Ah, my bad -- after installing into virtual environment, I got:
RuntimeError: CUDA error: CUBLAS_STATUS_NOT_SUPPORTED
when model_angelo entered the GNN refinement stage (I assume because pip couldn't install cudatoolkit properly).
After few hours, the solution that worked was this:
$ conda create -n model_angelo python=3.9 -y
$ conda activate model_angelo
(model_angelo) $ conda install -y pytorch pytorch-cuda=11.6 torchvision torchaudio cudatoolkit=11.6 -c nvidia -c pytorch
(model_angelo) $ python3 -m pip install -r requirements.txt
(model_angelo) $ python3 setup.py install
(model_angelo) $ export TORCH_HOME=/path/to/weights
(model_angelo) $ conda env config vars set TORCH_HOME="$TORCH_HOME"
(model_angelo) $ conda deactivate && conda activate model_angelo # necessary to enable TORCH_HOME in current session
after that, model_angelo works as expected (at least goes into GNN refinement stage, which wasn't happening before).
Interesting, so was it the cudatoolkit=11.6?
Yep. There's no 11.4 on pytorch channel, and also pytorch kept being installed without GPU support.
I needed to specifically ask for pytorch-cuda (and hence -c nvidia
), and also for higher cudatoolkit version for compatibility with pytorch (since pytorch-cuda=11.3 is afair unavailable there).
Thank you this is very useful. I will test to see if this change works on our cluster and then I will push it to the repo!
My gpu also can't work at that moment by following the readme.
@zhihao-2022 could you make a new issue and add some information about how you installed the program, what kind of machine with what kind of operating system you have, and also whether pytorch is able to see the GPU?
Hello @jamaliki ,
I have similar issue -CUDA is not available - but this fix doesn't work for me.
So more in the details - the modelangelo runs but without cuda. (I have cuda 11.8; Centos 7)
The error
(model_angelo) [caroline@lvx0862 model-angelo]$ model_angelo build -v /home/caroline/Documents/Phenix/new_heptamer_extraction_mask__with__best__J1427/classes_of__heptamers__from_cl_J1514__from__J1513/J1631__cl0/cryosparc_P4_J1631_007_volume_map.mrc -pf /home/caroline/Documents/Phenix/sequence/P11076.fasta -o output ---------------------------- ModelAngelo ----------------------------- By Kiarash Jamali, Scheres Group, MRC Laboratory of Molecular Biology --------------------- Initial C-alpha prediction --------------------- 0%| | 0/9261 [00:00<?, ?it/s]/home/caroline/miniconda3/envs/model_angelo/lib/python3.9/site-packages/torch/amp/autocast_mode.py:250: UserWarning: User provided device_type of 'cuda', but CUDA is not available. Disabling warnings.warn( /home/caroline/miniconda3/envs/model_angelo/lib/python3.9/site-packages/torch/utils/checkpoint.py:429: UserWarning: torch.utils.checkpoint: please pass in use_reentrant=True or use_reentrant=False explicitly. The default value of use_reentrant will be updated to be False in the future. To maintain current behavior, pass use_reentrant=True. It is recommended that you use use_reentrant=False. Refer to docs for more details on the differences between the two variants. warnings.warn( ^Z [2]+ Stopped
- Reistallation of torch with cuda goes fine. But the error is still the same.
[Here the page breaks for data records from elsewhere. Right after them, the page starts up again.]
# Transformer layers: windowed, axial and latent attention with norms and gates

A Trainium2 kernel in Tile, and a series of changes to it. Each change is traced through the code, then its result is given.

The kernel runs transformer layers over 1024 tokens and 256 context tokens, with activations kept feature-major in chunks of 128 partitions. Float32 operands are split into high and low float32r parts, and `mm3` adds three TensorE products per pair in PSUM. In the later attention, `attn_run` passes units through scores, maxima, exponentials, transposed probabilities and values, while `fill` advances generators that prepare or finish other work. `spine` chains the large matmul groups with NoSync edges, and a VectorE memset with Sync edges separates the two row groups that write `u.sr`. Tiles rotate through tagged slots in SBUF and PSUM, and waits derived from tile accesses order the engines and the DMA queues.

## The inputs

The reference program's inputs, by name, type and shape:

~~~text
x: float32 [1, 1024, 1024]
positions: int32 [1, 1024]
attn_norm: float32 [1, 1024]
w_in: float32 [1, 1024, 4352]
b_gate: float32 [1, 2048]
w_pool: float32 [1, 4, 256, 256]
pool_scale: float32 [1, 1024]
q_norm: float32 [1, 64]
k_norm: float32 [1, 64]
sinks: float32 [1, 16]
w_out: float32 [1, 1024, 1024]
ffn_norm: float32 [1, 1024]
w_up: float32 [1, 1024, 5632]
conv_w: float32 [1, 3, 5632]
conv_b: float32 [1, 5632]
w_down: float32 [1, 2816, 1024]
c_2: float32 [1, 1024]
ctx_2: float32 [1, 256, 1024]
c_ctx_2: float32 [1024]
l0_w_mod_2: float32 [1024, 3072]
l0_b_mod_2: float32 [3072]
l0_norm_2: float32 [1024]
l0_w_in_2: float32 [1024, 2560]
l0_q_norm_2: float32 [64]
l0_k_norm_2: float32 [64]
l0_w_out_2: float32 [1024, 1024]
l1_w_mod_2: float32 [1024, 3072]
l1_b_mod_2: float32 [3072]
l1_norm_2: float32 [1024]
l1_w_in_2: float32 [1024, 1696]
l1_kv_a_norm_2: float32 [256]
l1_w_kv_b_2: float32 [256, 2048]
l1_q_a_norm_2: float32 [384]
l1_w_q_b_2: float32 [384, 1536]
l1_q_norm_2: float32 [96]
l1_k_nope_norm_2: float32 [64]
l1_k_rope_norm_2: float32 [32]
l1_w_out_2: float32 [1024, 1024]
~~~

- Command import torch leads to nowhere
(model_angelo) [caroline@lvx0862 model-angelo]$ python Python 3.9.18 (main, Sep 11 2023, 13:41:44) [GCC 11.2.0] :: Anaconda, Inc. on linux Type "help", "copyright", "credits" or "license" for more information.
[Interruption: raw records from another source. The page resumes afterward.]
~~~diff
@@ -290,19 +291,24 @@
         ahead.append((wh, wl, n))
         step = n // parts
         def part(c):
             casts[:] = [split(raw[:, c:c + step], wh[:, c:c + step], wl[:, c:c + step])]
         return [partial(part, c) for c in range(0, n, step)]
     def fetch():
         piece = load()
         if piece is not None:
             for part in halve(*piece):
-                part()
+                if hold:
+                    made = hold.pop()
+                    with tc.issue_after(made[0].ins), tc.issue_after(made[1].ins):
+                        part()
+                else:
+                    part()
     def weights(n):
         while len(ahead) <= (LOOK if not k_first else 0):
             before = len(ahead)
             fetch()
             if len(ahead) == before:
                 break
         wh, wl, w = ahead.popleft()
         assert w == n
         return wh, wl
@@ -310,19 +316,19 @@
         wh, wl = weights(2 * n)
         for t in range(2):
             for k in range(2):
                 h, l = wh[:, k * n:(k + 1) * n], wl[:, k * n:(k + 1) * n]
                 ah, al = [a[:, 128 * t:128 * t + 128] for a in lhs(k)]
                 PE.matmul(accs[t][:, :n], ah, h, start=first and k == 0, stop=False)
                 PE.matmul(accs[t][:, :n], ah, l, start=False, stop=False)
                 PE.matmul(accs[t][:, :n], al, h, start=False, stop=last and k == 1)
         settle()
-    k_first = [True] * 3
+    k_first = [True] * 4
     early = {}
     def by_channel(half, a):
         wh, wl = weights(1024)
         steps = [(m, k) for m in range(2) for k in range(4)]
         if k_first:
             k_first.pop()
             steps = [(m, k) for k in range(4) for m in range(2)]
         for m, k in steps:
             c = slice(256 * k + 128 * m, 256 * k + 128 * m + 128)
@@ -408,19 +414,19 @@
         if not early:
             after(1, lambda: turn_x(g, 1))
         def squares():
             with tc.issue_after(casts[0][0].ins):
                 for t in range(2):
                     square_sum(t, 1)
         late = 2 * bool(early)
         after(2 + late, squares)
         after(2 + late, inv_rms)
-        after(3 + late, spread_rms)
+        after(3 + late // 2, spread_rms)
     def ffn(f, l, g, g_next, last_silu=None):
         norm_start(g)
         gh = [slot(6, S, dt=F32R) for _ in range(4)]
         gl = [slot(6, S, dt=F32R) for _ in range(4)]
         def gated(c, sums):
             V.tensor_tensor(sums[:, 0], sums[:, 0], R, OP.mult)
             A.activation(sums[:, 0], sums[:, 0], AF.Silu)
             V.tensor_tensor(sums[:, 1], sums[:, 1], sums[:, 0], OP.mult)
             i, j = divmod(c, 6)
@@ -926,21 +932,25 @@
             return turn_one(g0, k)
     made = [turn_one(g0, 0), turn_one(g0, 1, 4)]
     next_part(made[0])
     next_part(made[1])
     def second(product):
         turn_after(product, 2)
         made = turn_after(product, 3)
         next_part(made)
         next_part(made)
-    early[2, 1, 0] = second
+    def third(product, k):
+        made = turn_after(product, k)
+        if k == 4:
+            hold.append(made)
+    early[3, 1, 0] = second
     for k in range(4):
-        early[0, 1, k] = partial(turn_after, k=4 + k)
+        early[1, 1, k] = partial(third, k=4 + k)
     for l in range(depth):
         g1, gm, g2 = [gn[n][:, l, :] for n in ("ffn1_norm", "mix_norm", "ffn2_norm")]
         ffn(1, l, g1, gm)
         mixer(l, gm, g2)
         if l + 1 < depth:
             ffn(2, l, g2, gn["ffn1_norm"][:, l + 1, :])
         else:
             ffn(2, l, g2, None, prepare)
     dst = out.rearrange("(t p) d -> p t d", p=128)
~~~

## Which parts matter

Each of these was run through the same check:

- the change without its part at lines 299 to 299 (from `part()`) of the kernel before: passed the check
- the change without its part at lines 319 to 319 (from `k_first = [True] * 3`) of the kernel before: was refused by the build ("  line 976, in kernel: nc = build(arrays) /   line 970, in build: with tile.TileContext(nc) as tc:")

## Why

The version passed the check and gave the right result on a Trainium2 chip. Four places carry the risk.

import torch torch.cuda.is_available() False
Moreover - when I type import torch command inside modelangelo conda env it doesn't respond but the cross appears instead of cursor. Until I click the mouse - nothing changes. When I click the mouse - the command disappeares.
Could you please help?
thank you.
sincerely, Dmitry
Hi @DmitrySemchonok ,
Are you able to verify that the server has access to GPUs?
When you install torch alone in an environment, does torch.cuda.is_available()
give you True
?
If that is the case, could you try installing torch with CUDA and then installing ModelAngelo with the new pip install command and let me know if you still have issues?